Um dia um rapaz jogou uma pedra e ela, voando, caiu numa vidraça. O rapaz quebrou a vidraça? Sim, o rapaz quebrou a vidraça. Mas o rapaz quis quebrar a vidraça? Não, não queria quebrá-la: jogou a pedra para cima naqueles ímpetos simiescos que temos de lançar coisas para cima, sem pensar numa consequência tal como quebrar vidraças, o que houve de fato. Poderia, porém, igualmente ter caído na cabeça de um transeunte ou sobre a sua própria cabeça. Quebrando a vidraça, afirmo que o rapaz causou um dano material? Talvez, mas tanto quanto quis causar um dano físico no segundo caso a outrem ou fez uma tentativa de suicídio no terceiro. Então, o signo paroxítono de seis fonemas e três sílabas, transposto graficamente como verdade, na nossa língua e na nossa época atual depende não só do fato, mas também da intenção por trás do ato (se o fato for um ato). Em outras línguas e em outras épocas talvez significasse algo parecido? Não temos certeza. A verdade, ao que tudo indica, não é algo simples: além da intenção, no caso acima, requer uma sociedade e uma língua que a traduza. Ora línguas são seres complexos de que os seres humanos se servem, enlaçadas em certas épocas e lugares.
Mas parece que ignoramos isso. Usamos a palavra verdade como elemento principal da ciência, da religião, do direito e da nossa vida. Reconhecemos a verdade e a mentira, na prática. E se a reconhecemos, não devíamos falar nada que não fosse verdadeiro, no entanto, a mentira existe. Não há quem possa negar. E se negássemos, criaríamos a estranha circunstância, talvez exclusiva das crianças, de nunca nos termos deparado com a mentira virando uma esquina da nossa vida. O que é muito improvável.
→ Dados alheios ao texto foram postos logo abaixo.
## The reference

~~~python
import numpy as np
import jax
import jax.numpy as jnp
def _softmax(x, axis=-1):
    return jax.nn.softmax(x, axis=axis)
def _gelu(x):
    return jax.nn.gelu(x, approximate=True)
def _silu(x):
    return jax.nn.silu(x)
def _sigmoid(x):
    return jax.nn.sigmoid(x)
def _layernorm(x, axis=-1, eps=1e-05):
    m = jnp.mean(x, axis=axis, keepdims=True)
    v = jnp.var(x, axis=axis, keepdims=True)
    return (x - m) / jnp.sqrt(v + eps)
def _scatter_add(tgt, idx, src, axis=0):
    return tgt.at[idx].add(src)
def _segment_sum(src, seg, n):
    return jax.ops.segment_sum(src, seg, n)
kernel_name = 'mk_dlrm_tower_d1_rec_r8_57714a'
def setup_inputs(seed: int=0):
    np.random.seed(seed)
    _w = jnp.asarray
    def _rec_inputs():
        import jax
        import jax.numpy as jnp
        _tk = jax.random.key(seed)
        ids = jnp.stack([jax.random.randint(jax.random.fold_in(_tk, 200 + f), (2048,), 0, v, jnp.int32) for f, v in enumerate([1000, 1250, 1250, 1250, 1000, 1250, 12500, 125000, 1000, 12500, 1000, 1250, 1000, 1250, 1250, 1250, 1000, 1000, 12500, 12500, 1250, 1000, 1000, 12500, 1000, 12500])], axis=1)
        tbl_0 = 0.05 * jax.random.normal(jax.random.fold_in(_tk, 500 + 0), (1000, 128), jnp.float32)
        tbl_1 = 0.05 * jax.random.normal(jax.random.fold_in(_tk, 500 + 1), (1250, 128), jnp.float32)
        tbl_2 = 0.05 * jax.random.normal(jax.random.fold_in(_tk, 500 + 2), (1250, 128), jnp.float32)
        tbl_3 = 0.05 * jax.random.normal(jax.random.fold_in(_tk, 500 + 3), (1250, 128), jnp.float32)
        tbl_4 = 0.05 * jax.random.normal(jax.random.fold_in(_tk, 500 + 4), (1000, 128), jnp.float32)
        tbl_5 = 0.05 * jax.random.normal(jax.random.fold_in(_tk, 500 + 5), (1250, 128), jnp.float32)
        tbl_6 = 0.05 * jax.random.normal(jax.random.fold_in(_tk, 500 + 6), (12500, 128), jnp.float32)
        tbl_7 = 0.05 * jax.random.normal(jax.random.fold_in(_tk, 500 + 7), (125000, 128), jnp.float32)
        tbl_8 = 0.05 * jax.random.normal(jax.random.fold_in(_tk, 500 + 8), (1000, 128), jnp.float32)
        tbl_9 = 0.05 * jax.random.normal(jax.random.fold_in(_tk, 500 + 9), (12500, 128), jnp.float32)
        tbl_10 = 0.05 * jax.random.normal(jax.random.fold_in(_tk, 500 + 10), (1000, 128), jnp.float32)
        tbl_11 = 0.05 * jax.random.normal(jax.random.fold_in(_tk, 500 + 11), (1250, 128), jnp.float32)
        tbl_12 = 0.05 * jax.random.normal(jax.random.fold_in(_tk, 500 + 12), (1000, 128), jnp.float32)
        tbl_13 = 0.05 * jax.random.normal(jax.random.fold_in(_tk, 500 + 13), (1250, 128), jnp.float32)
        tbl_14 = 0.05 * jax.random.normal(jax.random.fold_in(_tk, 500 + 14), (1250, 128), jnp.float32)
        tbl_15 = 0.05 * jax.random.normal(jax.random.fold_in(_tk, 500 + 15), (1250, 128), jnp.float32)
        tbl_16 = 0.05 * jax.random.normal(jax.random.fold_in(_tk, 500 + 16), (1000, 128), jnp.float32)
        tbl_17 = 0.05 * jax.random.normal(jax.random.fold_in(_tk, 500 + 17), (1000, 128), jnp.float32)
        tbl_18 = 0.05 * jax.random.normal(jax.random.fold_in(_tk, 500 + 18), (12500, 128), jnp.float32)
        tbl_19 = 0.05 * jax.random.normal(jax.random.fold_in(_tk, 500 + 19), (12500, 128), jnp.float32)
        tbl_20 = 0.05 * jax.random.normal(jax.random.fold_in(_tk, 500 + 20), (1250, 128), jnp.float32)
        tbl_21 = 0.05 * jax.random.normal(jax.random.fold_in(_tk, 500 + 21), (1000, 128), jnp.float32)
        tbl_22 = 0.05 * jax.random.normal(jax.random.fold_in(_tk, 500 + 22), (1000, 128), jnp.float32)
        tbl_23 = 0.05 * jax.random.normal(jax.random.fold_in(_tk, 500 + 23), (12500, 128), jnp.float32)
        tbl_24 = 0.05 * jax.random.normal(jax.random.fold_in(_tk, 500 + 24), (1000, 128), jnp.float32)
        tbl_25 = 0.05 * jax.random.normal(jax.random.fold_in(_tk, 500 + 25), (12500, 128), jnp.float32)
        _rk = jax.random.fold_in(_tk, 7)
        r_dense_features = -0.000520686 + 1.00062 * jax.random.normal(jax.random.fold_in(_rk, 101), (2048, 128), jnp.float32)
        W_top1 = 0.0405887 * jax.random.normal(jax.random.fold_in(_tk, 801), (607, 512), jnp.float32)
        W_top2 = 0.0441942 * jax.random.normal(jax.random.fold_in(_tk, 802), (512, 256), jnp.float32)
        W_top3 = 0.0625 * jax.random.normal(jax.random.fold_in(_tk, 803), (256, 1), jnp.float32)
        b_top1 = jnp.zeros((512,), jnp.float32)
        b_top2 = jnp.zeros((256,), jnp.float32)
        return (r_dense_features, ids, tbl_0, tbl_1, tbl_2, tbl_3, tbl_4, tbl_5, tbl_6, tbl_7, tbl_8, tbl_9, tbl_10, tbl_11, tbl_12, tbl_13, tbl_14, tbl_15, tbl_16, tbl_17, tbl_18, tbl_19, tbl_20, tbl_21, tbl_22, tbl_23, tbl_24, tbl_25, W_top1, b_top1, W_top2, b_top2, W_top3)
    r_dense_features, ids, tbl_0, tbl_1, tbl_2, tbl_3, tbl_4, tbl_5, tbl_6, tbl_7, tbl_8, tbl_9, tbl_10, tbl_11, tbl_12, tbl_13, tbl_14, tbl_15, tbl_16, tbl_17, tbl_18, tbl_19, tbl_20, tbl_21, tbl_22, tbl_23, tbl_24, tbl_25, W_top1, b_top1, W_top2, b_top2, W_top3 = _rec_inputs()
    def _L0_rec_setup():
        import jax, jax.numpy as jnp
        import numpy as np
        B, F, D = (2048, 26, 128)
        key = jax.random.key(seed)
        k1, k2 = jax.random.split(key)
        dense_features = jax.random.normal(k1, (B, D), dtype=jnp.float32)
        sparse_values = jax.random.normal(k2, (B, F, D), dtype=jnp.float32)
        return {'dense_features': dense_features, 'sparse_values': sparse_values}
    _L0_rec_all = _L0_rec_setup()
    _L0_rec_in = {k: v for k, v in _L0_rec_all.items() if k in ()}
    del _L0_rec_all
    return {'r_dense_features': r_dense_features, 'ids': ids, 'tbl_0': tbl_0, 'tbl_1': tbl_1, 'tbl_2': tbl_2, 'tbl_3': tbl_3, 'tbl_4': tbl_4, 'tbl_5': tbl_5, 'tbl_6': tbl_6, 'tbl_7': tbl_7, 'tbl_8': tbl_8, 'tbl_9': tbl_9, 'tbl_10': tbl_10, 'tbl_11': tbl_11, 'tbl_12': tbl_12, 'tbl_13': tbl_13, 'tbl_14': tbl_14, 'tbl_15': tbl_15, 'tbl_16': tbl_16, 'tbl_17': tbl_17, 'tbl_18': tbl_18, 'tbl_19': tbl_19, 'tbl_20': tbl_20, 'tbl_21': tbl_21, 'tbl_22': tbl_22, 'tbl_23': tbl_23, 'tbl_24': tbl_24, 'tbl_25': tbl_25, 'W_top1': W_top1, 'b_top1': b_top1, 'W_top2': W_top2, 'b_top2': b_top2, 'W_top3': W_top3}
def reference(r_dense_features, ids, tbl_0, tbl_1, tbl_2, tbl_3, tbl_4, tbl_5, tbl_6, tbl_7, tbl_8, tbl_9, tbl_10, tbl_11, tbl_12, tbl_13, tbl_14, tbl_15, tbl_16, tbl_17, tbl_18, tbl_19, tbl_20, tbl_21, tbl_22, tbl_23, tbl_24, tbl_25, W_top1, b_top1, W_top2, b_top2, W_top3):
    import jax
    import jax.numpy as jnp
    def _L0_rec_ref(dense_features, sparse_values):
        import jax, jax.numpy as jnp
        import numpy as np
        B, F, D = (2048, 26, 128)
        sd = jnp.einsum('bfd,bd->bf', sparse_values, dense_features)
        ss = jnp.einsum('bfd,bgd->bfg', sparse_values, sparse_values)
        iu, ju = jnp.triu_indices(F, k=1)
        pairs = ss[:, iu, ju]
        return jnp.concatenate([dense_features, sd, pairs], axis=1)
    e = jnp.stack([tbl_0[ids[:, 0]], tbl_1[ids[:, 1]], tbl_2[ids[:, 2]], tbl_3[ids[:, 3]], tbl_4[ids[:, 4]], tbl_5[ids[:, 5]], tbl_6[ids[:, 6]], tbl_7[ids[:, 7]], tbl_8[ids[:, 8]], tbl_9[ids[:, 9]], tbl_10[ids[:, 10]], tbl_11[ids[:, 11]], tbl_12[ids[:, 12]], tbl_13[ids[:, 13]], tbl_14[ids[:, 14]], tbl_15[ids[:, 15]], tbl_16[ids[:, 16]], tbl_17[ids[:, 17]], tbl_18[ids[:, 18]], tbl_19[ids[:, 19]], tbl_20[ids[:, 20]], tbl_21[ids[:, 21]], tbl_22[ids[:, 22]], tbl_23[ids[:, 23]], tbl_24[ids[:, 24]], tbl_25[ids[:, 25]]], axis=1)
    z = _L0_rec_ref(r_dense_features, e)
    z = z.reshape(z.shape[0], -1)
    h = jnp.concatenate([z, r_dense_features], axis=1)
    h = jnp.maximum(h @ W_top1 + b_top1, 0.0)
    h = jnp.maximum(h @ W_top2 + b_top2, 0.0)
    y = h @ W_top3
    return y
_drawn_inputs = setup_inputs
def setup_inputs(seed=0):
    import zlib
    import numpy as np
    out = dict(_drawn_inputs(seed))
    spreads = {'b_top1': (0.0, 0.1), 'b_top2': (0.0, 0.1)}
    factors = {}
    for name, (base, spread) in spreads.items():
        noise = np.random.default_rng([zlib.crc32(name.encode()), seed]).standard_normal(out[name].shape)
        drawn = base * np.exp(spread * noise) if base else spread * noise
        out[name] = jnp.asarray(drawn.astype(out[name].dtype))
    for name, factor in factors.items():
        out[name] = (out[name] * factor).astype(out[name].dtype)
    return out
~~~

A verdade, portanto, é um totem para o conhecimento, para a fé, para a justiça e para o nosso equilíbrio mental. Todas essas coisas são importantes.
Não podemos dizer de maneira simples que o rapaz está mentindo, ao dizer que não jogou a pedra ou ao dizer que a janela não foi quebrada por ele ou, pior, que a janela não foi quebrada não obstante haja evidências. Provavelmente, se sabe que mente, foi o medo que o fez agir assim: algo como o medo de ser descoberto, medo de ser culpado por outros. O medo também poderá ser tanto, que é possível até que não saiba que mente. No primeiro caso, estará sendo hipócrita; no segundo, autoengana-se. E o auto-engano é mais normal do que se imagina.
Mas na falta da verdade, possível de ser ocultada por não ser testemunhada, como a célebre árvore que cai solitária sem que ninguém a veja, o que cabe é o verossímil. O rapaz estava só e disso não teremos a menor dúvida daqui em diante. Isso é um fato. A eles se somam outros dois: a vidraça, que foi quebrada naquele instante, e a pedra que ali estava. Esse é um acordo de compreensão entre mim e você, leitor.
Mas se não foi ele quem quebrou a janela, a pedra que a quebrou seria um meteoro? Seria a materialização ex nihilo de uma pedra? Ou terá sido enviada miraculosamente por um deus ou outro ser sobrenatural? Fato é que, se não somos céticos como Hume, o rapaz estava ali sozinho e a vidraça se quebrou por meio de uma pedra, que (segundo nossa experiência) não se materializam nem se lançam sozinhas contra vidraças. Resumidamente, qual a chance de esta pedra singular agir de forma tão distinta das outras pedras, com o comportamento tão distinto de toda a matéria até hoje catalogada, para concluirmos ser o caso algo sobrenatural? Não bastasse isso para dizer que a defesa do rapaz é surpreendente, encontraram-se digitais na pedra. Qual a chance de um meteoro ter criado ranhuras tão sutis que se assemelhassem perfeitamente às digitais do rapaz? Dirá qualquer pessoa de bom senso: será mínima, cada vez menor, à medida que aparecem evidências contrárias ao senso comum. E, de fato, coisas de probabilidade mínimas podem ocorrer, mas sua justificativa não tem verossimilhança. O verossímil é o mais próximo que temos da verdade.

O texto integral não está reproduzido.